Division of Cardiology, Department of Medicine and Therapeutics, The Chinese University of Hong Kong, Hong Kong, China.
Rheumatology (Oxford). 2012 Dec;51(12):2215-23. doi: 10.1093/rheumatology/kes213. Epub 2012 Aug 25.
Ventricular and arterial stiffness is an accepted cause of myocardial diastolic dysfunction. The aim of this study is to determine whether there is increased ventricular and arterial stiffness in patients with PsA and any relationship with disease-related risk factors.
Seventy-three patients with PsA were divided into two subgroups based on the absence or presence of hypertension and/or left ventricular (LV) hypertrophy. Fifty healthy controls were enrolled for comparison. All participants underwent non-invasive assessments including conventional echocardiography with tissue Doppler imaging and pulse wave analysis. Ventricular stiffness was measured by ventricular end-systolic and diastolic elastance, whereas arterial stiffness was measured by total arterial compliance and aortic augmentation index.
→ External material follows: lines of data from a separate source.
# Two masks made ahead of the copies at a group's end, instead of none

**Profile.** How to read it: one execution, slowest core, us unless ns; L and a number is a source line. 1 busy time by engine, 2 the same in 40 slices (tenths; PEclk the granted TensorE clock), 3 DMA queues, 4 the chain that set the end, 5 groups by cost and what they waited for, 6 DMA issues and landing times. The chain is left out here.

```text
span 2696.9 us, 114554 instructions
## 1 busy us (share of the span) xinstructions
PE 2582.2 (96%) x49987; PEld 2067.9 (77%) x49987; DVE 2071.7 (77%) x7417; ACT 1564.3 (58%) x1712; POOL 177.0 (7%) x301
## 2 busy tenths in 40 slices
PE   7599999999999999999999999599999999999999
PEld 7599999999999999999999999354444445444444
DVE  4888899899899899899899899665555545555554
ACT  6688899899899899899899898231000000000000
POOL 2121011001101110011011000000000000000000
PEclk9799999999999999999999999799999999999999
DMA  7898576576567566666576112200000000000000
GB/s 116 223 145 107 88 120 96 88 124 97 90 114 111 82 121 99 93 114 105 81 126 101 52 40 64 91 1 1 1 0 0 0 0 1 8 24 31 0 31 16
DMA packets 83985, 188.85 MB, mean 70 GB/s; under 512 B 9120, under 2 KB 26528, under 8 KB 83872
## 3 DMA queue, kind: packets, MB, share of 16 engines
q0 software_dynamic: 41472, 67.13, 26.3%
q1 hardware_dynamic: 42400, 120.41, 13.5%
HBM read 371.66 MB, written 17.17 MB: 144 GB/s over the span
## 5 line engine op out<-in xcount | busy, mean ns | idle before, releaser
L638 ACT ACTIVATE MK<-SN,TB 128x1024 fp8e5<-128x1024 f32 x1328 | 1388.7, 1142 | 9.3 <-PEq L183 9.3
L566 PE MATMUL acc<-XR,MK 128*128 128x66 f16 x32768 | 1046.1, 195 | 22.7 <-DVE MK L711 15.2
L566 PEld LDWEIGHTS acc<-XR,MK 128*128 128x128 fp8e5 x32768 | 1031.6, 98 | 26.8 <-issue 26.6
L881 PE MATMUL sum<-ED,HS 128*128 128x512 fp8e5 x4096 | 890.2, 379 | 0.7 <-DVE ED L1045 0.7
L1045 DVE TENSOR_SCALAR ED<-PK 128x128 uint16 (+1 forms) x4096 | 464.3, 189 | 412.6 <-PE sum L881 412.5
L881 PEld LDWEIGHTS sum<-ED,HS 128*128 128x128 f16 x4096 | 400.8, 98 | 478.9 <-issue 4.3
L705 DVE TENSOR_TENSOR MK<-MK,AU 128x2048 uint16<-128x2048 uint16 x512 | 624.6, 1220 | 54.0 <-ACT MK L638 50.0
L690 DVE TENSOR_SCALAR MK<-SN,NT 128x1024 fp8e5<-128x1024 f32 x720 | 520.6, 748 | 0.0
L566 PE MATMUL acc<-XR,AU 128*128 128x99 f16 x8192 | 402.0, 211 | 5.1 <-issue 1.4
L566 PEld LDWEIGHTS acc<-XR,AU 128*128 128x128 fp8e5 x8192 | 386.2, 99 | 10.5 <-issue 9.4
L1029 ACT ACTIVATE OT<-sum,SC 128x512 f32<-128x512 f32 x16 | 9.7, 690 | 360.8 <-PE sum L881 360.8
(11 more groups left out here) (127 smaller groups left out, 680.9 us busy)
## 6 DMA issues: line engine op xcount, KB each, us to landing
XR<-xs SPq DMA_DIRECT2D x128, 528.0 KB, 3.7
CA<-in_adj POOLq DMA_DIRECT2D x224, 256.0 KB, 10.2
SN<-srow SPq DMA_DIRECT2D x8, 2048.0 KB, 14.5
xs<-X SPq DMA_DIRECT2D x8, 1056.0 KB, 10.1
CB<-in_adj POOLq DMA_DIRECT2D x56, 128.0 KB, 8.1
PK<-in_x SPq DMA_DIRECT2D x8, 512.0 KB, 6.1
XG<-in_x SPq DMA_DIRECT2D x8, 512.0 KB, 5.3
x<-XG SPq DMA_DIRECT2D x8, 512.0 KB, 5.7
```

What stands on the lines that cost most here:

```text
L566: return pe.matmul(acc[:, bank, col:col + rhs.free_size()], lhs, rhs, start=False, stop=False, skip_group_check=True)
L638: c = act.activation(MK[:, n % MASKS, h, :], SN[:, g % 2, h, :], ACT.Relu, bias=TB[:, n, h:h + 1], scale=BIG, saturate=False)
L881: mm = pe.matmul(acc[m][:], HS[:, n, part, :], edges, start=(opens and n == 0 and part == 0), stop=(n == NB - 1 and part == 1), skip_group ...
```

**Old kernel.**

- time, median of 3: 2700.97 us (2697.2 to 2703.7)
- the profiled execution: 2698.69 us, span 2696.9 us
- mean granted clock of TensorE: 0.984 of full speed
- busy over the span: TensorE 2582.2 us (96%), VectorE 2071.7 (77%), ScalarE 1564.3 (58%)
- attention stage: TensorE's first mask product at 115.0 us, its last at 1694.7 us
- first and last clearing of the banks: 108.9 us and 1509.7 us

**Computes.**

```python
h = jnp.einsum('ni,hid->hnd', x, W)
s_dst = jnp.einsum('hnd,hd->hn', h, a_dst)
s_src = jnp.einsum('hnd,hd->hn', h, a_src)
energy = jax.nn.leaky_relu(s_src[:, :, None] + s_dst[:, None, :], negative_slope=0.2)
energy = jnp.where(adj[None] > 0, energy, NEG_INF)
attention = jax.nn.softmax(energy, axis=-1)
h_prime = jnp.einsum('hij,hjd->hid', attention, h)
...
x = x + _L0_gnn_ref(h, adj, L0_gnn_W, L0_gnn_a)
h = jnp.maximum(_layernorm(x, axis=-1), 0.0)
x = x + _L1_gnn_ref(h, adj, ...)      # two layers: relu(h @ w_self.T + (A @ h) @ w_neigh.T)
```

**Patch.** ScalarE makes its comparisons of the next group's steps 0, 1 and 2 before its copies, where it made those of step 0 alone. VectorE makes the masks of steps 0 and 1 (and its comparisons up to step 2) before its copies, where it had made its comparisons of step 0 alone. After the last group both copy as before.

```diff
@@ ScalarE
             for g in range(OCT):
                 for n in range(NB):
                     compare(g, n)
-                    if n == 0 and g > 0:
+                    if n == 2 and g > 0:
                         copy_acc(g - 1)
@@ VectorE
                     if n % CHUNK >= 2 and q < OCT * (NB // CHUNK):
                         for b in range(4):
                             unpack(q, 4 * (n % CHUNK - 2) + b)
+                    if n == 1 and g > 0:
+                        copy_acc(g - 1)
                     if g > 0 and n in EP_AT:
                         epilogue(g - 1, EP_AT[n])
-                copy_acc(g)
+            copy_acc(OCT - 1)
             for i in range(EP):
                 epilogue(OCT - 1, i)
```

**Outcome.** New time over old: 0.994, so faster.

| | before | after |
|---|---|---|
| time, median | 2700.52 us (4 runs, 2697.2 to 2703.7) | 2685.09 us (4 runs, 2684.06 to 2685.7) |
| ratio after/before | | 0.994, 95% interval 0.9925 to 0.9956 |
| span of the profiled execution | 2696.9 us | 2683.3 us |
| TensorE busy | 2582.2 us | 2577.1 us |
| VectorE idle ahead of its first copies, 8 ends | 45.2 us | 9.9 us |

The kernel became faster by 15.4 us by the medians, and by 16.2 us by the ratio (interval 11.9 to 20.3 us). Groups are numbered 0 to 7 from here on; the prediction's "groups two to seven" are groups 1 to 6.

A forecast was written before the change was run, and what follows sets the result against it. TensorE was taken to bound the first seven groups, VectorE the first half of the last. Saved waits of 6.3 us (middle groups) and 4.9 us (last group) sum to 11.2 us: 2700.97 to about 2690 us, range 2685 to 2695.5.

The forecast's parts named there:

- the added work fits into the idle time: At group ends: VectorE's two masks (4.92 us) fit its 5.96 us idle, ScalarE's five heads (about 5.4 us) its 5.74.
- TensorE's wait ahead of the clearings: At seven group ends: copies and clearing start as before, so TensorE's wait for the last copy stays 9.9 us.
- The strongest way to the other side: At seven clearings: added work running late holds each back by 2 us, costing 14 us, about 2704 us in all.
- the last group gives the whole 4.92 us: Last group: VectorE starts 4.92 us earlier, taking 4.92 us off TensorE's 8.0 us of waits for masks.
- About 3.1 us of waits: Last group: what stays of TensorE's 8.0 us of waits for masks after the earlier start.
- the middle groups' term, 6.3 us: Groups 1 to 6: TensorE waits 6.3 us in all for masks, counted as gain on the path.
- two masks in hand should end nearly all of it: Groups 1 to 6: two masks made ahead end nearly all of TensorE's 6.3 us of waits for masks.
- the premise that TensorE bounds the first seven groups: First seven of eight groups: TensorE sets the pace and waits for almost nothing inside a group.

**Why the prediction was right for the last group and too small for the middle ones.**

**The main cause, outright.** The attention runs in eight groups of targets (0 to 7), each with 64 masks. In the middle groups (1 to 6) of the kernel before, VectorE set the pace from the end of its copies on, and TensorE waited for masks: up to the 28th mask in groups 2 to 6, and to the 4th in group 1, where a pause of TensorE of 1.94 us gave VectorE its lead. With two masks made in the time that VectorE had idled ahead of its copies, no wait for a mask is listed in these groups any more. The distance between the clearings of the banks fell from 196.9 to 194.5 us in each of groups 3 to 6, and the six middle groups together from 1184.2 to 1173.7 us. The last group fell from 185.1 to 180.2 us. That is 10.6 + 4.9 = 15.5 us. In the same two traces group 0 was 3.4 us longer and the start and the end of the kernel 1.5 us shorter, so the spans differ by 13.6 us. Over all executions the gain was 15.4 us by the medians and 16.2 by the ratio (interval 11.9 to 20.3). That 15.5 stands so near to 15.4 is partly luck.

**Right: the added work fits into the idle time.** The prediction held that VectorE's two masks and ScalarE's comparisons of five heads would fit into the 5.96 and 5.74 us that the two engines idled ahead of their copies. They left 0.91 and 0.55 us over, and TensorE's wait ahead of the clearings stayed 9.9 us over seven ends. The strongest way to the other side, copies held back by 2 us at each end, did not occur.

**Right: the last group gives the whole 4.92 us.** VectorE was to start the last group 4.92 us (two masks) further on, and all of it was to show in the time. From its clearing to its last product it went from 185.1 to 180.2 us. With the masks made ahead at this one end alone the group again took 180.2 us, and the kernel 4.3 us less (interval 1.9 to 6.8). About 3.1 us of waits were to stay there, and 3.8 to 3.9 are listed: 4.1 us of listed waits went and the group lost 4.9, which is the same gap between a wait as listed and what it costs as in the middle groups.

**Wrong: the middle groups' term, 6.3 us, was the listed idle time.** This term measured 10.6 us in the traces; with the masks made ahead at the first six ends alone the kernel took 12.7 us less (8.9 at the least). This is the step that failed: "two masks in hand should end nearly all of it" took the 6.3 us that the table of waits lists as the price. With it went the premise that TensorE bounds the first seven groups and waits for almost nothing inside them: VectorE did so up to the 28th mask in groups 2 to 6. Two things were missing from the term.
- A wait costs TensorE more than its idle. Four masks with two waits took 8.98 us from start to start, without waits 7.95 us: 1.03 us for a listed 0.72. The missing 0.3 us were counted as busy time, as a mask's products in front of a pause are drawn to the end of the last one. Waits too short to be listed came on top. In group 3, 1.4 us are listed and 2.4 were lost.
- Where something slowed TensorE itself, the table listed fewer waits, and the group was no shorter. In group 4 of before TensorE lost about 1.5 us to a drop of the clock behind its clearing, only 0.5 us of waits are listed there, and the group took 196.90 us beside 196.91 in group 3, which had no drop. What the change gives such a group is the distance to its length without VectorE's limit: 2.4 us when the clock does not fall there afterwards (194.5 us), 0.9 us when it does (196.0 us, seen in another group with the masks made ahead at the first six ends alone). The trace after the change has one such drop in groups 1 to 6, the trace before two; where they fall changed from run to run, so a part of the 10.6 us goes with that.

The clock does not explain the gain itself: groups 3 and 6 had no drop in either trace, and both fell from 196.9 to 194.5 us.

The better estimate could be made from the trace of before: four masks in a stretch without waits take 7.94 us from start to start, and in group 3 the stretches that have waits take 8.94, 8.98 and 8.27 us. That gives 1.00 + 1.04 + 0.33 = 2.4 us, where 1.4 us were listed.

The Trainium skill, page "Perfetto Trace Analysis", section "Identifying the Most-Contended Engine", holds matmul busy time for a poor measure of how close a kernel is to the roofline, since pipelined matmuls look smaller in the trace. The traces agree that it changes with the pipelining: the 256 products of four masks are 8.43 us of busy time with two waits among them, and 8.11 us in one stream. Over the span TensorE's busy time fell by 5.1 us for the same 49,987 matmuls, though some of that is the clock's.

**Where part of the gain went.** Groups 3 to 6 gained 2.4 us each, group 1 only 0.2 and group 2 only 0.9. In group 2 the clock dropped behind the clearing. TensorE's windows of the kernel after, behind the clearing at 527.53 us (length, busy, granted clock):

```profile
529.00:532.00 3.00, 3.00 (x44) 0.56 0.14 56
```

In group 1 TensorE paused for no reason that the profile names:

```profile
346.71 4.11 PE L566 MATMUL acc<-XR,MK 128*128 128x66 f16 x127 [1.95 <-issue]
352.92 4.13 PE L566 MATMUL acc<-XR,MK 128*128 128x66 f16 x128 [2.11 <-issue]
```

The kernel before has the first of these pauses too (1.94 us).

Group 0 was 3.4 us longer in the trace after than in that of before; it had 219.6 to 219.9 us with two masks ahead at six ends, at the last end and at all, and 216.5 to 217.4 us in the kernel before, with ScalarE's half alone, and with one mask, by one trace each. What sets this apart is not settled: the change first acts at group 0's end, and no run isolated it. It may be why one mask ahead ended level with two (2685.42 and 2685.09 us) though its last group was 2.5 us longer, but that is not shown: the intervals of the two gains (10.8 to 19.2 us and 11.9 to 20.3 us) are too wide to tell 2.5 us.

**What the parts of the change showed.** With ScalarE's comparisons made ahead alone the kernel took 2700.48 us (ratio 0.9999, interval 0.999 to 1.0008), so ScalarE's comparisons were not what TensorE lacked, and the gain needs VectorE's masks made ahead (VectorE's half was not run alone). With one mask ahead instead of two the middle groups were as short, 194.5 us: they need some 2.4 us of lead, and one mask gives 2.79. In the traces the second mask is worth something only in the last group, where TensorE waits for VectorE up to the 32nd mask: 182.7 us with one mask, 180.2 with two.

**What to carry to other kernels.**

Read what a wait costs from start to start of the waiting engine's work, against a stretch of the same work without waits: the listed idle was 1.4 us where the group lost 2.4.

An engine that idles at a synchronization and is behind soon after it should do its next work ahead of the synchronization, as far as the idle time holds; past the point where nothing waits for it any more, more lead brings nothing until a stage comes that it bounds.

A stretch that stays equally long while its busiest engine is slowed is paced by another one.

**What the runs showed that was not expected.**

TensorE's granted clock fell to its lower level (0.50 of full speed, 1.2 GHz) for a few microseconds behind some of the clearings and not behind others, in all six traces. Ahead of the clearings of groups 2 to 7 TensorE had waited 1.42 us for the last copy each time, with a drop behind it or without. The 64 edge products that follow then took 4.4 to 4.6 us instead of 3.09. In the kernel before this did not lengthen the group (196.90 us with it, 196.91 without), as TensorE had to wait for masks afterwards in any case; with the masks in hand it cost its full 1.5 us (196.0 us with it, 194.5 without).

There was significantly increased ventricular and arterial stiffness in patients with PsA (P < 0.001), even in those without hypertension and/or LV hypertrophy. Based on the cut-off points derived from the controls, 38.4% of PsA patients had increased LV stiffness including 31.5% in diastole and 17.8% in systole, and 15.1% had increased arterial stiffness. Multivariable logistic regression analysis showed that long PsA disease duration (>10 years) (odds ratio = 6.55, P = 0.001) was an independent risk factor for increased LV diastolic elastance after adjusting for age, gender and hypertension.
Patients with PsA may have increased ventricular and arterial stiffness even without evidence of LV remodelling, and those with long disease duration may be at a higher risk. Therefore, prolonged inflammatory burden may be an important cause of early cardiovascular disease in patients with PsA.
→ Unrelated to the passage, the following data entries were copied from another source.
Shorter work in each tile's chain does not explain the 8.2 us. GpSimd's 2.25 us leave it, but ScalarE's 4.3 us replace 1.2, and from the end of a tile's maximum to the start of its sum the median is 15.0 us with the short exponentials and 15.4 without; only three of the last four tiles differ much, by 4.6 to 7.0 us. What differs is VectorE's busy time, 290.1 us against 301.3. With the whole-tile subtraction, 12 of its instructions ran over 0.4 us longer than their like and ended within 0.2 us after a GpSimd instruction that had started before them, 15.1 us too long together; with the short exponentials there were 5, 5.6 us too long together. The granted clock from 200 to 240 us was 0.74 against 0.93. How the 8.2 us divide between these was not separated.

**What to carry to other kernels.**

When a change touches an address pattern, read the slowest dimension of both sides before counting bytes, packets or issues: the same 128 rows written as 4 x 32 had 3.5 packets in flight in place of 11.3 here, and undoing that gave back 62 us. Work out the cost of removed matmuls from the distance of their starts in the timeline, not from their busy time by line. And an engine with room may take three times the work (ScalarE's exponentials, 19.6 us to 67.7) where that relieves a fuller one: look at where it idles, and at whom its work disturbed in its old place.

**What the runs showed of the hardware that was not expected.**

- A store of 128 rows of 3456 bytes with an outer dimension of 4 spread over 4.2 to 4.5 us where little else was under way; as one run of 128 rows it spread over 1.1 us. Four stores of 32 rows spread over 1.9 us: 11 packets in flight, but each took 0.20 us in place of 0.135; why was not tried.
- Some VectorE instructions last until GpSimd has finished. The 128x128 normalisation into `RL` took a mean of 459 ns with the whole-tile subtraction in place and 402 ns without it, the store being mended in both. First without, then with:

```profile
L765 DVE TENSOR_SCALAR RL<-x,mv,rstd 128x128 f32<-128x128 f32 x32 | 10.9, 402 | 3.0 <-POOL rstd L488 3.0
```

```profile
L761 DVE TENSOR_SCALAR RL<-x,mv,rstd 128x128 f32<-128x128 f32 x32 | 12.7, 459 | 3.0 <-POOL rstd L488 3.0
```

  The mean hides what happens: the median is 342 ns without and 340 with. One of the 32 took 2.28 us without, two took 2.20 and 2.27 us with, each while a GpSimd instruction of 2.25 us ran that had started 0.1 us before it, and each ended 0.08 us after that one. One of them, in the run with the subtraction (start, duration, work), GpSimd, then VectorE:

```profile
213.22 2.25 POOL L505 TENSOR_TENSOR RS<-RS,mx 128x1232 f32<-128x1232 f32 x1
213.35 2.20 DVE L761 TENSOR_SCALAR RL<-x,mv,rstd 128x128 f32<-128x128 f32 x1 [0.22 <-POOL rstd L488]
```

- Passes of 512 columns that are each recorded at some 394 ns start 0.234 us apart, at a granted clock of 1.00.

心室和动脉僵硬是心肌舒张功能障碍的公认原因。本研究旨在确定是否存在 PsA 患者的心室和动脉僵硬增加,以及与疾病相关的危险因素之间的任何关系。
根据是否存在高血压和/或左心室(LV)肥厚,将 73 例 PsA 患者分为两组。纳入 50 名健康对照者进行比较。所有参与者均接受了包括组织多普勒成像和脉搏波分析在内的常规超声心动图的非侵入性评估。心室僵硬度通过心室收缩末期和舒张末期弹性来测量,而动脉僵硬度通过总动脉顺应性和主动脉增强指数来测量。
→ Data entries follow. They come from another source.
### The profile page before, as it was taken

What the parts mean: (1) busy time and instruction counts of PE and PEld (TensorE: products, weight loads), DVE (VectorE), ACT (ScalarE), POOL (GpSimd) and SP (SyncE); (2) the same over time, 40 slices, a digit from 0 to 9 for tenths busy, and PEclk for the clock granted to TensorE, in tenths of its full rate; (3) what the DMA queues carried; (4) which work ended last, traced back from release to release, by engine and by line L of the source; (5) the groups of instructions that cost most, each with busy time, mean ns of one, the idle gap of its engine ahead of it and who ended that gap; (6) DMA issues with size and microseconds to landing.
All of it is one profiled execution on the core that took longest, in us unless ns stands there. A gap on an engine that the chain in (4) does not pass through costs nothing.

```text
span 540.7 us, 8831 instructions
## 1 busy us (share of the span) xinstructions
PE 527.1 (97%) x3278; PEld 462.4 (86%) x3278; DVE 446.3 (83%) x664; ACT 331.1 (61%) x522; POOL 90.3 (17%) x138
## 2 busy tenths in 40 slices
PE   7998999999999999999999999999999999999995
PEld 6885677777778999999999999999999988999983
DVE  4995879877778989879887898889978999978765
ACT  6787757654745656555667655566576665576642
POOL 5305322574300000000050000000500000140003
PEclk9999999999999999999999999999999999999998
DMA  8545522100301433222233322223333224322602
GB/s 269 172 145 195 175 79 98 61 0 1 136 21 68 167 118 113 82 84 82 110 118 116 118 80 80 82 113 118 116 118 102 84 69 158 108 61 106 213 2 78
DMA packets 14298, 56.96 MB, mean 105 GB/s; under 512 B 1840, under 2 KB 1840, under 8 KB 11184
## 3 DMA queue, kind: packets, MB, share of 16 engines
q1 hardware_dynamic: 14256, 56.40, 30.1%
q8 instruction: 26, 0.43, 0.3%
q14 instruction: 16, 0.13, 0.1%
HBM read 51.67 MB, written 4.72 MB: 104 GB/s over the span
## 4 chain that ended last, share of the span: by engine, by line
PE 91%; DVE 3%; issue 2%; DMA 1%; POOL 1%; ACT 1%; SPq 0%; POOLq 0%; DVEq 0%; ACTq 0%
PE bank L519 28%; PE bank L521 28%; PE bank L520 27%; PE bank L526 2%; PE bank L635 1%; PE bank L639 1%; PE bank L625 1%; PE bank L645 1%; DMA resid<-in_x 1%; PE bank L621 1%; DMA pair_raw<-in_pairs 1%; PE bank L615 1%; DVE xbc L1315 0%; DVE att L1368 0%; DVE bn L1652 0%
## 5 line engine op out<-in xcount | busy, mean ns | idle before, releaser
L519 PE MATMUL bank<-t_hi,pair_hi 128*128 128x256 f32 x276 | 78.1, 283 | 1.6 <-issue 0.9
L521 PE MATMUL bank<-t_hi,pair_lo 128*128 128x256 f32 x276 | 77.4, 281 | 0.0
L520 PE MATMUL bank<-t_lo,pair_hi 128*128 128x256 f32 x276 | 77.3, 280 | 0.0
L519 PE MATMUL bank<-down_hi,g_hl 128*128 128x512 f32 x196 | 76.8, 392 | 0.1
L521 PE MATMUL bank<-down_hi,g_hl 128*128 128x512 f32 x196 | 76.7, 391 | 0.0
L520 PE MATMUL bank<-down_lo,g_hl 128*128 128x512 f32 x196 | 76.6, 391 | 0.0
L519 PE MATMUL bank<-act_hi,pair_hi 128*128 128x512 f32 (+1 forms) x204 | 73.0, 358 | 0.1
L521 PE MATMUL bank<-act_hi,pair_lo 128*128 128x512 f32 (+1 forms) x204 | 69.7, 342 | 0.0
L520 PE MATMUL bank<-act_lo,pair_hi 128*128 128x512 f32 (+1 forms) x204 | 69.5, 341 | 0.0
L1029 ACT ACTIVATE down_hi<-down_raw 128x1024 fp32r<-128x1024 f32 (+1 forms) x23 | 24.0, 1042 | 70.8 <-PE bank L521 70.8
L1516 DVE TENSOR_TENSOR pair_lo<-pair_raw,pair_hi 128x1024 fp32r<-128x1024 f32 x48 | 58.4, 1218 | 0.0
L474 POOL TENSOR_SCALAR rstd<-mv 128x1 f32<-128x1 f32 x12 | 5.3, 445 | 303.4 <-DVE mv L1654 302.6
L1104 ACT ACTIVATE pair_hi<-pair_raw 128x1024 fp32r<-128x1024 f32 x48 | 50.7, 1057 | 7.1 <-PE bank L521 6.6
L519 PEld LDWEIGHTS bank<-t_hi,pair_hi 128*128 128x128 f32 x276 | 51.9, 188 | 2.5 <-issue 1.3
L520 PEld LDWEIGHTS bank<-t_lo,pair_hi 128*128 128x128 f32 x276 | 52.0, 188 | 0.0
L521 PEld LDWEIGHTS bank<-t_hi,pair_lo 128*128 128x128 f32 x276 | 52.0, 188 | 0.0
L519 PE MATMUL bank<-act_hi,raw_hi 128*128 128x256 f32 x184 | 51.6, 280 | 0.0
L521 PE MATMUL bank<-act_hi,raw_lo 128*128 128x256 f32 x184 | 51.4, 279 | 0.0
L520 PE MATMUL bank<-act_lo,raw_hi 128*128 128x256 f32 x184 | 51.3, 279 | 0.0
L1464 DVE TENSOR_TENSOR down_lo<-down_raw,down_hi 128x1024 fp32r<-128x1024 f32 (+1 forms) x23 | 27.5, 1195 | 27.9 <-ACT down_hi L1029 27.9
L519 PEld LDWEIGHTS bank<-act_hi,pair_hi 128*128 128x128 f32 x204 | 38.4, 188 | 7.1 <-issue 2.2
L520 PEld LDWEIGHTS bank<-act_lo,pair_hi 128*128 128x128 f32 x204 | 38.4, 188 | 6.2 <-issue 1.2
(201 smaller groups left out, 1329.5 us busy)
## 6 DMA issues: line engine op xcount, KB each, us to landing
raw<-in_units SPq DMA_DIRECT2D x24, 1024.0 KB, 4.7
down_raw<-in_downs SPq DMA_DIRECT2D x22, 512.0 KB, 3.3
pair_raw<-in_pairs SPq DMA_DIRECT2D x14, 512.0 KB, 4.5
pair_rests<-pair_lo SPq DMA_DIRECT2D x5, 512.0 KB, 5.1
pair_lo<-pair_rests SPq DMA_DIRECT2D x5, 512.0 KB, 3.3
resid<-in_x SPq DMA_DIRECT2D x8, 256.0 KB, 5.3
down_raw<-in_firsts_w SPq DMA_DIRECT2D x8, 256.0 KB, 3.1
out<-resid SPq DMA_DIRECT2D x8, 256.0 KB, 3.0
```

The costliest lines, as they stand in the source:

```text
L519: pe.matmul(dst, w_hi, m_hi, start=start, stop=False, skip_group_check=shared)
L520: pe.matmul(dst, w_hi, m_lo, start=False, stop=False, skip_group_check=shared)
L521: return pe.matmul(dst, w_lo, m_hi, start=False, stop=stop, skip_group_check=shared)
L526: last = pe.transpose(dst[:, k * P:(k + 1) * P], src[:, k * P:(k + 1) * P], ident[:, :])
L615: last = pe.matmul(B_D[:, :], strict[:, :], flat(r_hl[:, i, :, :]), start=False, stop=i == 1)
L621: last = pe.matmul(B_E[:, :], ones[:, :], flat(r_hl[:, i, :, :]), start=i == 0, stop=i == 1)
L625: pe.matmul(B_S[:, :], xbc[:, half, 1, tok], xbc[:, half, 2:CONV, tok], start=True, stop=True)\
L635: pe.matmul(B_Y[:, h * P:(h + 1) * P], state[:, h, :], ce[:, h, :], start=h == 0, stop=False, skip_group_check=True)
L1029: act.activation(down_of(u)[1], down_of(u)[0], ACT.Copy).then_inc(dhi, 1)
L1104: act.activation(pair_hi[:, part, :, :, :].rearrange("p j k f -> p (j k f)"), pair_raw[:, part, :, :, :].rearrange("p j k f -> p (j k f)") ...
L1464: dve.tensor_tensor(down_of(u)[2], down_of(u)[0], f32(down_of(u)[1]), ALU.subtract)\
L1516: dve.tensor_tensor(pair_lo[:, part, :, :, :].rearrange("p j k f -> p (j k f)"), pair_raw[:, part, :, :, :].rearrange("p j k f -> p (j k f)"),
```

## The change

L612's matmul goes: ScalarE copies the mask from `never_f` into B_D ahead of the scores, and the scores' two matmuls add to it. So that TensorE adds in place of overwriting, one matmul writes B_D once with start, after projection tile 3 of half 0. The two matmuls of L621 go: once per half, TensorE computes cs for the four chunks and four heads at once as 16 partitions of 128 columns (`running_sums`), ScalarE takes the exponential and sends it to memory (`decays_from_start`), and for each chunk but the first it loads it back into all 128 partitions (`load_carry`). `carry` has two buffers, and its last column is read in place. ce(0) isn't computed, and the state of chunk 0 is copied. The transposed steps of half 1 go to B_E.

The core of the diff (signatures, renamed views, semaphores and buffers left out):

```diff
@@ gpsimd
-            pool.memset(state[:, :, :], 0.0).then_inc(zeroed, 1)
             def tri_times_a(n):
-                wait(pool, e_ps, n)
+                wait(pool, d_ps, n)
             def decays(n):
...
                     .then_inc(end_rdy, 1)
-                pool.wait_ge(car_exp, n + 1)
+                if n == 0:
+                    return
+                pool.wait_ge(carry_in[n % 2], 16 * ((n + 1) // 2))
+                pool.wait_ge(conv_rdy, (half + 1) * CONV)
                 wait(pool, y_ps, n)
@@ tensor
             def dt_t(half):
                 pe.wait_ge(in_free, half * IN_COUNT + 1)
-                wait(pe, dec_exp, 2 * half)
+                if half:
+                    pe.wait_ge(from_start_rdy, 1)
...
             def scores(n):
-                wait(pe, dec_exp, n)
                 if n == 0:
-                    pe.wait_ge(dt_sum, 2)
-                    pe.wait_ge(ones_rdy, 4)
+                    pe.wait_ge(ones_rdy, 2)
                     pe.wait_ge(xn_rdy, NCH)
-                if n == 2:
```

即使在没有高血压和/或 LV 肥厚的情况下,PsA 患者的心室和动脉僵硬也显著增加(P < 0.001)。根据对照组得出的切点,38.4%的 PsA 患者存在 LV 僵硬度增加,包括舒张期 31.5%和收缩期 17.8%,15.1%的患者存在动脉僵硬度增加。多变量逻辑回归分析表明,PsA 疾病持续时间较长(>10 年)(比值比=6.55,P=0.001)是调整年龄、性别和高血压后 LV 舒张弹性增加的独立危险因素。
即使没有 LV 重塑的证据,PsA 患者也可能存在心室和动脉僵硬,并且疾病持续时间较长的患者可能面临更高的风险。因此,长期的炎症负担可能是 PsA 患者早期心血管疾病的一个重要原因。